If $f(U)$ is open, then $U$ is open. Is this equivalent to continuity? Or at least implied by continuity?

Question

Suppose $f:X\longrightarrow Y$ is a continuous map between topological spaces. By definition, this means that if $V$ is open (in $Y$), then $f^*(V)$ is open (in $X$), where $f^*$ denotes preimage.

I wonder if the following condition is equivalent to continuity.

• Property 1. If $f(U)$ is open (in $Y$), then $U$ is open (in $X$).

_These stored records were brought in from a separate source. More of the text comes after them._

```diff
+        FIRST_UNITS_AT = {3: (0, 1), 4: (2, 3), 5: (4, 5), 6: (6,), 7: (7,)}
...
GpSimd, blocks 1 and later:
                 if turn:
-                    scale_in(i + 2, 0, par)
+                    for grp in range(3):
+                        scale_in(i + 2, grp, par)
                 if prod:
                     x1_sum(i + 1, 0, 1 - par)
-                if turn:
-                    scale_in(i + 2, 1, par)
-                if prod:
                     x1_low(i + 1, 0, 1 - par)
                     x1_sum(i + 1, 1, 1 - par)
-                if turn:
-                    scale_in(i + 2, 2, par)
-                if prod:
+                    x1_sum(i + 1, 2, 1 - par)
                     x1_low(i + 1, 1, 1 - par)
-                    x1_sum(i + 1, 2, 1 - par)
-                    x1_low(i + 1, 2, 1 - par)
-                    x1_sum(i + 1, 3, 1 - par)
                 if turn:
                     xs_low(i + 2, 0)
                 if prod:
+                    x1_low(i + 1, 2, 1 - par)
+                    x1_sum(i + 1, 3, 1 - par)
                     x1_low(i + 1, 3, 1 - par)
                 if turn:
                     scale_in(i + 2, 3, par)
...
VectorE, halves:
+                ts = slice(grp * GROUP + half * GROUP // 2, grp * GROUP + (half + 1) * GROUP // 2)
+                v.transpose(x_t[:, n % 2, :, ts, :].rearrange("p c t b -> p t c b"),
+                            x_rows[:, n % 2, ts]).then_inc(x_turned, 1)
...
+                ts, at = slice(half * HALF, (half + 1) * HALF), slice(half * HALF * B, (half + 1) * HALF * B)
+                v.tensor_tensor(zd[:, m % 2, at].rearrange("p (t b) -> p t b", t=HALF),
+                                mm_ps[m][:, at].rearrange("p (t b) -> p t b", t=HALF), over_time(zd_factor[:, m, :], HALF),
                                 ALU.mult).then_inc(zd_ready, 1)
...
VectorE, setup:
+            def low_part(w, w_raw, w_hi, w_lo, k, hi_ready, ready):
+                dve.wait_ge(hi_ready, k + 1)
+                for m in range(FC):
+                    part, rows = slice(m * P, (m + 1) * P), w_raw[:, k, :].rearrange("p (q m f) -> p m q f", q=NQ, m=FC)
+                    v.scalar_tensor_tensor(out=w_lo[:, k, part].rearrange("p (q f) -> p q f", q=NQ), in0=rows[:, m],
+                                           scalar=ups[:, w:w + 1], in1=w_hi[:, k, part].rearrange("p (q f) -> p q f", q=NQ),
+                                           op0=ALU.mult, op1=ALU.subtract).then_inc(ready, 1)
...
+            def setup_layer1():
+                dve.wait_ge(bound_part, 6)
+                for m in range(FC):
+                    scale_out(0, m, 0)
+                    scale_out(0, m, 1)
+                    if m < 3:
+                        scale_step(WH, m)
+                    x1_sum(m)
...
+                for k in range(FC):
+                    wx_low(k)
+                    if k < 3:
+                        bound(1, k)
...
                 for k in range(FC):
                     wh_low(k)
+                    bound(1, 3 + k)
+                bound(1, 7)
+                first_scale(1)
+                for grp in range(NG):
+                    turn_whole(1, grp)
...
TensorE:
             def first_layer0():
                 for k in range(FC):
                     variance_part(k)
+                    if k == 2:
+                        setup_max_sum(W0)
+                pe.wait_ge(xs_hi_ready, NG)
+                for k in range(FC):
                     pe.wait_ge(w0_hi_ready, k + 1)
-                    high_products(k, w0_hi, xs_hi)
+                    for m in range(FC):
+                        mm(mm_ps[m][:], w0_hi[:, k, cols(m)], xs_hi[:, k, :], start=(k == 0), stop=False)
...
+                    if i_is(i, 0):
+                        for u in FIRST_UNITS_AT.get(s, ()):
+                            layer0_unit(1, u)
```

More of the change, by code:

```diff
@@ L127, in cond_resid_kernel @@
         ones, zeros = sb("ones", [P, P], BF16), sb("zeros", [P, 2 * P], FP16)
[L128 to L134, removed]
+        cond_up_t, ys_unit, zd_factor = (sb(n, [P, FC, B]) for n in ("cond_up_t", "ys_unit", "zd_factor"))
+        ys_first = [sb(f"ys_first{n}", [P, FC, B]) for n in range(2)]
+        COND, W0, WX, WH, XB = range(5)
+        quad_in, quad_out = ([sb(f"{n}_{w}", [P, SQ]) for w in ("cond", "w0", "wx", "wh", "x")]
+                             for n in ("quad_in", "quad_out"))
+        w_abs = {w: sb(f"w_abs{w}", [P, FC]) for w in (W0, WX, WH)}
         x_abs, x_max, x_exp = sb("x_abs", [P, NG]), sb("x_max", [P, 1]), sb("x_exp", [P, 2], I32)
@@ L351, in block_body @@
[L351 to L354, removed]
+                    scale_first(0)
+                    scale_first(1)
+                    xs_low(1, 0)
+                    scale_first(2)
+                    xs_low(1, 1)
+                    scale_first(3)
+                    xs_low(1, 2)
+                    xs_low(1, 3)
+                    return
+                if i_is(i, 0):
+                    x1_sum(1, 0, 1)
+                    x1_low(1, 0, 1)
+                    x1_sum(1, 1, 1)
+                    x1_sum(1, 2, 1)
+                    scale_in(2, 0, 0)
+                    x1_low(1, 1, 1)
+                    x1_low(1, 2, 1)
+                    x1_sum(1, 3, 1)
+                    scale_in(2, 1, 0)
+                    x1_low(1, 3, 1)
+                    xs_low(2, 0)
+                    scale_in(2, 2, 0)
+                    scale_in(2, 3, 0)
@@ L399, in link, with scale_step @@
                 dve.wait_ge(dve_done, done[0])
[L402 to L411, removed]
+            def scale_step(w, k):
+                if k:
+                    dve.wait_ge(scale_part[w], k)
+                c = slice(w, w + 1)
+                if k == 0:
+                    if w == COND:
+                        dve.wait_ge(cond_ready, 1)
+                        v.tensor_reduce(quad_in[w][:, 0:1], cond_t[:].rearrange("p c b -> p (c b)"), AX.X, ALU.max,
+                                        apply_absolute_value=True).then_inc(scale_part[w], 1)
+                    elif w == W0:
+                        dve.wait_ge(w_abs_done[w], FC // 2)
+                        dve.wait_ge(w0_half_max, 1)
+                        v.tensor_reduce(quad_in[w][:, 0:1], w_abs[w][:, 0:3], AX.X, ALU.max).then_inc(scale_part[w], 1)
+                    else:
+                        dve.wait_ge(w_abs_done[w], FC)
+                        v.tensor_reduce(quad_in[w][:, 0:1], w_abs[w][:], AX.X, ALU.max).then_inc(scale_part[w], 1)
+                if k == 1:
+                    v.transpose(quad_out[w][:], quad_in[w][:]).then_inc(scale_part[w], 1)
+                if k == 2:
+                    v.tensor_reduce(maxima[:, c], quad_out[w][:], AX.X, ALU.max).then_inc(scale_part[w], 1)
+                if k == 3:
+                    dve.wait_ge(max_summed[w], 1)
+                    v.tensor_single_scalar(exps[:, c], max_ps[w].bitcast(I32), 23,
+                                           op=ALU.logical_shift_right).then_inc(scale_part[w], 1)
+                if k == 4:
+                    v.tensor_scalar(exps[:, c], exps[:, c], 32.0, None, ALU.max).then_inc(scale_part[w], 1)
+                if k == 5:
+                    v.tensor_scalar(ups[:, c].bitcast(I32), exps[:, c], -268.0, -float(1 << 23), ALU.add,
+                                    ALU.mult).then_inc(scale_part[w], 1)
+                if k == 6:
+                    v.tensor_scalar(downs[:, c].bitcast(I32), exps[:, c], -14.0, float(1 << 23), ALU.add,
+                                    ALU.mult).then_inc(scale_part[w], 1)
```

Now suppose $f$ satisfies property 1. I think the preimage of $f(U)$ is $U$, because $f(x)$ is in $f(U)$ iff $x$ is in $U$. So the preimage of the open set $f(U)$, being $U$, is indeed open, because $U$ is open by property 1; this is what you'd expect if $f$ is continuous. So continuity should at least imply property 1.

Answer 1

Let $f\colon \mathbb{R} \to \mathbb{R}$ send negative numbers to 0 and nonnegative reals to 1. The image of $f$ contains no open sets, so condition 1 is trivially true, but $f$ is not continuous, so the property does not imply continuity.

For a counterexample the other way, take for example the continuous map $x \to |x|$ on the real numbers. Let $U$ be $(0,1/2) \cup (1/2,1) \cup \{-1/2\}$ So we have taken an open interval, and replaced a single point with another far away point with the same image. Then $f(U)$ is the interval $(0,1)$ which is open, but $U$ is not open.